Choirfish Tune Identification

(Last updated: 2003-12-16)

Project Members

Goals

To develop a program capable of indexing monophonic source sounds and recognising them when they are reproduced by a human (whistling). By monophonic we mean that only one note is played simultaneously, not that the tone contains only one frequency.

If at all possible, we would like to investigate the possibility of indexing music files (MP3) with polyphonic information.

Abstract

The ChoirFish application will record whistled input, perform fourier analysis to get pitch information, use that to generate a Parsons Code (see references), and search against a database to determine the most likely song. ChoirFish is a Windows GUI application implemented using MFC7.1. It's basic functionality mimics the TuneServer desribed in the article under references, although the implementation is all our own.

Introduction

One of the main problems you have to deal with is inaccuracy of the input data. People don't whistle a song exactly as it is. They can be out of key, out of tune, use the wrong rhythm, shift keys during whistling, etc. etc.

This means a method has to be found to reliably deal with these problems, while at the same time sufficiently narrowing down the possible result space.

Existing work that has been done in this area includes the so-called "Parsons codes", a system that looks only at transitions between notes, disregarding rhythm and melody altogether.

Design

Initially, we plan to implement a system using Parsons Codes and evaluate it's performance. When we have a working system, we will see if we can improve on it's design.

Designing the Data Layer

NOTE: Actually just getting it working proved much more work than anticipated. The article is very vague on some parts of the design and even more so the implementation, so we had to negotiate some troubles ourselves. Therefore we have not been able to make any real improvements to the approach. We will explore some possible avenues for improvements in our final report however.

Implementation

We will implement our solution in C++. We will use Microsoft Visual Studio .Net 2003 as our main development platform.

Experimentation

So far we have experimented with several whistling styles; differing in speed, clarity, etc. One of the first conclusions we have drawn is that the more discrete you whistle, the better the recognition; tremolos or pitch slides can aversely affect the performance, as it is very difficult to determine how many Us or Ds this would need to represent in our database, so we cannot really account for it.

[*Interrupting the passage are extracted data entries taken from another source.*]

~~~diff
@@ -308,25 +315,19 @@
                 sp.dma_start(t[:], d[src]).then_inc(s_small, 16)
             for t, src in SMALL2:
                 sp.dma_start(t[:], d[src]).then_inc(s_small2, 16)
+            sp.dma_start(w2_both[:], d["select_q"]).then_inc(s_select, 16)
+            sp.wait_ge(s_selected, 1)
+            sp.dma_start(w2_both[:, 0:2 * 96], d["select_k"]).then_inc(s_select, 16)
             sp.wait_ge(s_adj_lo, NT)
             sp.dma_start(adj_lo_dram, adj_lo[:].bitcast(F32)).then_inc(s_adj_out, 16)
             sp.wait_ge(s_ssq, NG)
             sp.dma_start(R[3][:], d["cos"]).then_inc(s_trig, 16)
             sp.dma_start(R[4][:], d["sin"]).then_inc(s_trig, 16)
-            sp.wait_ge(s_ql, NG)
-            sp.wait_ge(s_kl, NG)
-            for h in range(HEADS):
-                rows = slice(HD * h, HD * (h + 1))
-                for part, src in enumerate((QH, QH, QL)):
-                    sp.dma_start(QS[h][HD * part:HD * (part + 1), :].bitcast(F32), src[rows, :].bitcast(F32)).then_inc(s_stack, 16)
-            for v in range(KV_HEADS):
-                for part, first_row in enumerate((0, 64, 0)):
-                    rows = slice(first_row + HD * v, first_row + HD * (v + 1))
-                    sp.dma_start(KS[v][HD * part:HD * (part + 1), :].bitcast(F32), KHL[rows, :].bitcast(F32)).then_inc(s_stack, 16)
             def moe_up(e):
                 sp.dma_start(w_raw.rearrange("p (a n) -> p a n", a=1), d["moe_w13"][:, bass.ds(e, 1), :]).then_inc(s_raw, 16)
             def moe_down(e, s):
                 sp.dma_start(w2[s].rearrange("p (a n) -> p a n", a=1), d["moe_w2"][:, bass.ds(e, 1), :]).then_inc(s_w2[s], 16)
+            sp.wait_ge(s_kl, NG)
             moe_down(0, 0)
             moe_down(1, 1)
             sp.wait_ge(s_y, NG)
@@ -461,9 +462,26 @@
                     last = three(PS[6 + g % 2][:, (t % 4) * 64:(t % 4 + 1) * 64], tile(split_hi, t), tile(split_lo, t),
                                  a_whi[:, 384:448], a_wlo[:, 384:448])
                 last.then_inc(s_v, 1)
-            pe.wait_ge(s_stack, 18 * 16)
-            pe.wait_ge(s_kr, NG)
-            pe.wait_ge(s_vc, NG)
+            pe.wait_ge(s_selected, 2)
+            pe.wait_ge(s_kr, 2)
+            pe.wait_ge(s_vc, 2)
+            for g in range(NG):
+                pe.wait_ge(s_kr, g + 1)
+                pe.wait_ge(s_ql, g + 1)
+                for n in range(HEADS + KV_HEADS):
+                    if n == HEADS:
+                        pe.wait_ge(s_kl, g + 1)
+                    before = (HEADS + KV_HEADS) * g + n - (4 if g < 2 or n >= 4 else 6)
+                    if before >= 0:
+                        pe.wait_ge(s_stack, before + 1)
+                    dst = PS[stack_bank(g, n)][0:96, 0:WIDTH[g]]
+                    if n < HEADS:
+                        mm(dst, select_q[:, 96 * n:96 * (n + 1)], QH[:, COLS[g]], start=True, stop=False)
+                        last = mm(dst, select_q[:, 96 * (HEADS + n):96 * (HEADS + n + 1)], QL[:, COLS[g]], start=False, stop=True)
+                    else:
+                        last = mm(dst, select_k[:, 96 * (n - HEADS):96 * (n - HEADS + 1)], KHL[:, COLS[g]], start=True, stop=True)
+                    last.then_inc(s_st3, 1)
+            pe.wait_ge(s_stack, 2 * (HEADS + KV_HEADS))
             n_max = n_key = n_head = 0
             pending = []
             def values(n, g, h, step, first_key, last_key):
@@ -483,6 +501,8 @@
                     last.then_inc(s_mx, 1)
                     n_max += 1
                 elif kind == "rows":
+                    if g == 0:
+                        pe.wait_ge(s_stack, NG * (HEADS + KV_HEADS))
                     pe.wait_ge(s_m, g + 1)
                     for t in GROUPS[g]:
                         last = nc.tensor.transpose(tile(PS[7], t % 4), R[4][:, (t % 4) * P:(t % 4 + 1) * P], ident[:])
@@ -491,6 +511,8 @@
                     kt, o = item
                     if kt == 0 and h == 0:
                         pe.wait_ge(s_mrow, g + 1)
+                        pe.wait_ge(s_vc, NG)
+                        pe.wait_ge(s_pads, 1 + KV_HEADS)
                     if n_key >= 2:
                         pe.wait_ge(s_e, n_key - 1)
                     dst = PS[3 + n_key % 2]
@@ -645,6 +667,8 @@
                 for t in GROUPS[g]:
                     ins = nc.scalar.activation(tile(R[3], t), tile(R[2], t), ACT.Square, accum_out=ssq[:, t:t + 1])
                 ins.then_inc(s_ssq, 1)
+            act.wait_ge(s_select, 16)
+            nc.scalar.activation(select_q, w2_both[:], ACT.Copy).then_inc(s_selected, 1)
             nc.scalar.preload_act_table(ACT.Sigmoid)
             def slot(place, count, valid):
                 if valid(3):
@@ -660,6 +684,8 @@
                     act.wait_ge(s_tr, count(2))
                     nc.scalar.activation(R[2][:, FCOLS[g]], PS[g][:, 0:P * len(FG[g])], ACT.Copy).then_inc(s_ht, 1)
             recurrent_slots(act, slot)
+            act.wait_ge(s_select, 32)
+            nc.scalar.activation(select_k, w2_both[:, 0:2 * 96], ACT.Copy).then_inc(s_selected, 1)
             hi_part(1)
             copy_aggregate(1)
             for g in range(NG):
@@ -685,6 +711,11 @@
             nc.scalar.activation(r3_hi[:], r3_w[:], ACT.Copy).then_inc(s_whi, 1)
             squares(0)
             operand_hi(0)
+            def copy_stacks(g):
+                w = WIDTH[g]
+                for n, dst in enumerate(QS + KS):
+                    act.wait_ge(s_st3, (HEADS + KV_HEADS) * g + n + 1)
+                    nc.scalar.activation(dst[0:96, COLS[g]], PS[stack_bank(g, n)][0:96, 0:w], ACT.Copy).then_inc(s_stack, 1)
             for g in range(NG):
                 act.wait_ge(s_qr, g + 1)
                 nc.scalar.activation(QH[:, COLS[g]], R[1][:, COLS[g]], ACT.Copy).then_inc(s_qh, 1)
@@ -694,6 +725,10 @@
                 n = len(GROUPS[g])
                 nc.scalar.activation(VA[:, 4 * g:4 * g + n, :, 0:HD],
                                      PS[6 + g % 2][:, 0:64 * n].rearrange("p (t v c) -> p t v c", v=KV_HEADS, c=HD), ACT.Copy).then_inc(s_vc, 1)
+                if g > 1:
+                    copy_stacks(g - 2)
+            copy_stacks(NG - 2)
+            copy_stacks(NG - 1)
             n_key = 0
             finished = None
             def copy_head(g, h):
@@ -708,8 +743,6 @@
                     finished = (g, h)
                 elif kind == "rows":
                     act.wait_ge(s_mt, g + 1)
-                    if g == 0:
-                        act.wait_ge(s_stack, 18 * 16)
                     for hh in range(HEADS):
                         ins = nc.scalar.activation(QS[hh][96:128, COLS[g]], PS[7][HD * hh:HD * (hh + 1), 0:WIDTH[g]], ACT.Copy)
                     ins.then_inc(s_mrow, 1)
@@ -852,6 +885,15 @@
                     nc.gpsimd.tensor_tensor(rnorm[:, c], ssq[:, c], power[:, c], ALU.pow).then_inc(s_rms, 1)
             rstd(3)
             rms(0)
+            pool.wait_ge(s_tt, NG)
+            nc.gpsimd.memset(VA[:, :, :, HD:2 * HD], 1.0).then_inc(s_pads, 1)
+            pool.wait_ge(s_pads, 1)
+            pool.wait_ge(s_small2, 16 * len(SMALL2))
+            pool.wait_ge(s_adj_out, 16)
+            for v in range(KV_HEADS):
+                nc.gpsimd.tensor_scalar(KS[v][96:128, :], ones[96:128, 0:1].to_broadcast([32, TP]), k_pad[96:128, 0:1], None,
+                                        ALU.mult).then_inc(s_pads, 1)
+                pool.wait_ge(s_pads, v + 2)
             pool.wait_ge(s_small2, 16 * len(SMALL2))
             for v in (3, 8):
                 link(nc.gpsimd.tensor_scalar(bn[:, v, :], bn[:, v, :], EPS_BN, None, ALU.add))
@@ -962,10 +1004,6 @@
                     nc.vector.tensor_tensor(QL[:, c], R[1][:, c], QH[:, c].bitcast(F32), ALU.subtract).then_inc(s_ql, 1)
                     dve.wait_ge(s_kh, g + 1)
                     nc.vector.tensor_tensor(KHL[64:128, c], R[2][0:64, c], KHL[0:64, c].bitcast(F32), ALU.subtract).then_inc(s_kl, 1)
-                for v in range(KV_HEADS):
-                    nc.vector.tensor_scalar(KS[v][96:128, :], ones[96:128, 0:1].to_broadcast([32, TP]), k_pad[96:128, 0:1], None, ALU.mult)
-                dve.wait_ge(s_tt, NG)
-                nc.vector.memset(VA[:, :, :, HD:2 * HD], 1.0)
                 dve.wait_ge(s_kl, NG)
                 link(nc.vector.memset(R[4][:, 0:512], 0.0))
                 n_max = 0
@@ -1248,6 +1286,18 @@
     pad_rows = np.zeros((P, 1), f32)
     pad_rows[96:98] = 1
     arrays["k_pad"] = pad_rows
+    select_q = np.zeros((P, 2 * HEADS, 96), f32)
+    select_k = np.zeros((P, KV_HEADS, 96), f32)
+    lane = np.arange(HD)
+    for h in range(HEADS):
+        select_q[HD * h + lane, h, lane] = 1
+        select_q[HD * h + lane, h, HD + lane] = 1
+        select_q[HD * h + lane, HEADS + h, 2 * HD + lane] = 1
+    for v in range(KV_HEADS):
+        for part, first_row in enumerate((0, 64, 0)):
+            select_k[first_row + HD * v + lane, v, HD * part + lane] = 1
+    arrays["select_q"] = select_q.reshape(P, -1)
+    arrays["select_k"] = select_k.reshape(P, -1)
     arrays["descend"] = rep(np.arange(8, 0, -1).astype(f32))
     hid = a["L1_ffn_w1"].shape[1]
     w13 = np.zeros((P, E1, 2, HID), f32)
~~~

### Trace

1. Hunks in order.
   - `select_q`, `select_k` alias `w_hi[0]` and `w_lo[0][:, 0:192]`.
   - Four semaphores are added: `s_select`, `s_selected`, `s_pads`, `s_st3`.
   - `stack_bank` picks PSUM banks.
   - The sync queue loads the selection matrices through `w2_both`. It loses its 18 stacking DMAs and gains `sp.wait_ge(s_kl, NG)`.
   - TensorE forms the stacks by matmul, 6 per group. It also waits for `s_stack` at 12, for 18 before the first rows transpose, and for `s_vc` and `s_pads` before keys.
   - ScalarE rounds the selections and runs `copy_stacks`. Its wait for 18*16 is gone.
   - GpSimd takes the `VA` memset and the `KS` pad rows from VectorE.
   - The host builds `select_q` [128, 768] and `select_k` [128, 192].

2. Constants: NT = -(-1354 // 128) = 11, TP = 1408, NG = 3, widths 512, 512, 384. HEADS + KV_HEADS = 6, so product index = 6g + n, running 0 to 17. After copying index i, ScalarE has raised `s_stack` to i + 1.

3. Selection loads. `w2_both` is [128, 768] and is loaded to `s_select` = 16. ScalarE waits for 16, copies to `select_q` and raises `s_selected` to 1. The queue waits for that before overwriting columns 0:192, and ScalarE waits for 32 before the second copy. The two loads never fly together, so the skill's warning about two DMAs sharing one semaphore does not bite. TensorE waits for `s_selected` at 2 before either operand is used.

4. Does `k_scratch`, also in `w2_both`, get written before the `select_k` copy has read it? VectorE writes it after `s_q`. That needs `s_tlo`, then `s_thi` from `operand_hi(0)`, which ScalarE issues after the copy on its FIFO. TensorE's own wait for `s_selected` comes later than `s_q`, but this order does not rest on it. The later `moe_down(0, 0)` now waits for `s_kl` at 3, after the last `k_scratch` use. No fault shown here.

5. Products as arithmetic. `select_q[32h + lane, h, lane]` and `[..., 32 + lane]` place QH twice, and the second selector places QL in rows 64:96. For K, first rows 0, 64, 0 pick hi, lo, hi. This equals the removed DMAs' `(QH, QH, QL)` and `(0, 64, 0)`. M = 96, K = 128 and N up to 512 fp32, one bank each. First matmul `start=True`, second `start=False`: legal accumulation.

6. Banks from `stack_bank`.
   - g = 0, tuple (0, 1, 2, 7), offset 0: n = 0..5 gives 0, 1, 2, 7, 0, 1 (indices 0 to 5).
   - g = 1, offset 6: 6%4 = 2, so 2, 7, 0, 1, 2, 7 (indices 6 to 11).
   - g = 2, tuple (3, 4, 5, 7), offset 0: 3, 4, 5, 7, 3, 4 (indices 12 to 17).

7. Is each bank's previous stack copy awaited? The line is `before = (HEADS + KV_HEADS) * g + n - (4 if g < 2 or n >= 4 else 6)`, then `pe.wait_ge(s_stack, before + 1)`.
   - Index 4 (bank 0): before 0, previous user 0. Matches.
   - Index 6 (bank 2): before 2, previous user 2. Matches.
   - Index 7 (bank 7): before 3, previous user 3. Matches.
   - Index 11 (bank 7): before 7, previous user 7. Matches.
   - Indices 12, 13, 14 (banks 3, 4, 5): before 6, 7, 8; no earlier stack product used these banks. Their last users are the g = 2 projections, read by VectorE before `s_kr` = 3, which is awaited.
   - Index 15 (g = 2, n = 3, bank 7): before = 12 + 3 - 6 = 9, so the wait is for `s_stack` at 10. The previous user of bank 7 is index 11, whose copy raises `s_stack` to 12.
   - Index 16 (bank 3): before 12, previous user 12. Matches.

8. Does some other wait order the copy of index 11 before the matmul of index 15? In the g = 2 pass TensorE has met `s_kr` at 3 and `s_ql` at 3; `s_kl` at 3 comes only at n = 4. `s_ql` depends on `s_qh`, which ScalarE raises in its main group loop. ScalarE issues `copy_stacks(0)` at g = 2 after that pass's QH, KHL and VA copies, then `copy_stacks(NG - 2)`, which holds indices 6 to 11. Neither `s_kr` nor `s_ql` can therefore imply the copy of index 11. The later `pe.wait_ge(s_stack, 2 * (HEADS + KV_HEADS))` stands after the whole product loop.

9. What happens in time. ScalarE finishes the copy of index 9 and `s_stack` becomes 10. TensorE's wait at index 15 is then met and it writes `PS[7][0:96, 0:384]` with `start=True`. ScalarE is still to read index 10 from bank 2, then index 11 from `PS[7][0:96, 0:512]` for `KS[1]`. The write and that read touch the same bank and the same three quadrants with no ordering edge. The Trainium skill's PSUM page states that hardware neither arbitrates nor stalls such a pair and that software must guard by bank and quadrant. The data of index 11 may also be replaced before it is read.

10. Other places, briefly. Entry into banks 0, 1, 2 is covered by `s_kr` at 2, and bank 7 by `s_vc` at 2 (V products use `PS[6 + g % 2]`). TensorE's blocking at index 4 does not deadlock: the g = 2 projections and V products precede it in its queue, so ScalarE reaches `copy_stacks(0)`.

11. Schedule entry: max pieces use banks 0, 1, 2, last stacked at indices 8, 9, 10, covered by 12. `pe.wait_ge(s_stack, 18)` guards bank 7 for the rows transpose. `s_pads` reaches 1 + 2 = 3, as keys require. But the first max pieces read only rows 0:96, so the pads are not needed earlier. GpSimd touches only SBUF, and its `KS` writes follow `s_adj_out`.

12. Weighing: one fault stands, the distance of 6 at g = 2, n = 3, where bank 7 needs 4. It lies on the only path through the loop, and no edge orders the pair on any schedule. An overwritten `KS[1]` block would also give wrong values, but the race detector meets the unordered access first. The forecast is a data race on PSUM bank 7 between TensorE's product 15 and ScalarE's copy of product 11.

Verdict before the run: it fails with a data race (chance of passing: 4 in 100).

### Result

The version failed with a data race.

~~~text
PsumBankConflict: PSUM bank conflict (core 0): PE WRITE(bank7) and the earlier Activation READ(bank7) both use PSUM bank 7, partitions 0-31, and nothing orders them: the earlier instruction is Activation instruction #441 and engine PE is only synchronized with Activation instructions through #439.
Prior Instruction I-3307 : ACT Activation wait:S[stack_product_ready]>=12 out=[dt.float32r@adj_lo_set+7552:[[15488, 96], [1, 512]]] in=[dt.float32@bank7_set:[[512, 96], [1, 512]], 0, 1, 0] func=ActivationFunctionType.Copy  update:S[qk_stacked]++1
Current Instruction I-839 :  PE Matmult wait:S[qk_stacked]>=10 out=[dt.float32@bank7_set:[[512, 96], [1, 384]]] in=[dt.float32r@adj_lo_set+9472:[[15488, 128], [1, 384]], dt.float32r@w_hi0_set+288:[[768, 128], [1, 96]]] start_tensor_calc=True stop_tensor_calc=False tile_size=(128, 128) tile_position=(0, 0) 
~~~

This is of course no real surprise.

We found the 1.03 frequency ratio for seperating notes by pitch to be a bit on the low side, it was very difficult to get an R in the Parsons Codes, especially in the lower frequencies. 1.05 seems to work a little better. One of the problems is that it's very difficult to stay at the same pitch when whistling a single note. We might be able to solve this by requiring an abrupt change: when the pitch of the note changes (but stays under the 1.03 ratio) we currently keep the first observed pitch to compare other changes with. If we however start using this new pitch, we could possibly prevent gradual decreasing or increasing frequencies from being seen as a new note.

Speed is not really an issue, because unless you go rediculously fast you aren't likely to drop under the 2 frame (~69ms in our application) minimum note length. You will usually get at least one frame silence between notes, unless you aren't really being silent yourself. There are a few factors that might argue against going slow even. For instance the above mentioned pitch change in long notes, and we have also observed that the attack of a whistled note is so strong compared to the sustained volume that if you try to sustain it long you are very likely to drop below 5% of the maximum recorded volume, which causes erronous Rs in the Parsons Codes.

Software Requirements

  • A C/C++ compiler targetting the Win32 platform, preferably Microsoft Visual C++ .Net 2003.
    NOTE: To compile the actual ChoirFish application itself you will need VC.NET 2003, because it uses MFC7.1. You could probably compile all the libraries and also our console test application ParsonTest with other compilers, but we don't guarantee anything!
  • Microsoft Windows NT4 with SP6a, Windows 2000, Windows XP or Windows Server 2003.
    Windows 95, 98(SE) and ME are not supported!
  • Microsoft XML Core Services 4.0
  • The Fastest Fourier Transform in the West

Hardware Requirements

  • A microphone

Workplan

  1. 24-09-03: Project Group and Preliminary Proposal
  2. 08-10-03: Project Proposal
  3. 05-11-03: Preliminary Project Presentation and Discussion
  4. 03-12-03: Final Presentations and Demos of the Project

Deliverables

Technical paper: [pdf]
Errata: The document is titled The Singing ChoirFish, which should've been The Whistling ChoirFish.

Final source code: [zip]
Contains the fftw3.dll and fftw3.lib files, as well as merge modules used for integrating MSXML4 with the Deployment Project.

ChoirFish v1.0 installation: [msi]
Contains everything you need to install and run ChoirFish. You'll need Windows Installer 2.0: Download Windows Installer 2.0 Redistributable for Windows NT4.0 and 2000

Songs recognised by ChoirFish

References

  • An Interface for Melody Input [ps] [pdf]
    This article discusses a tune recognition system using Parsons Code.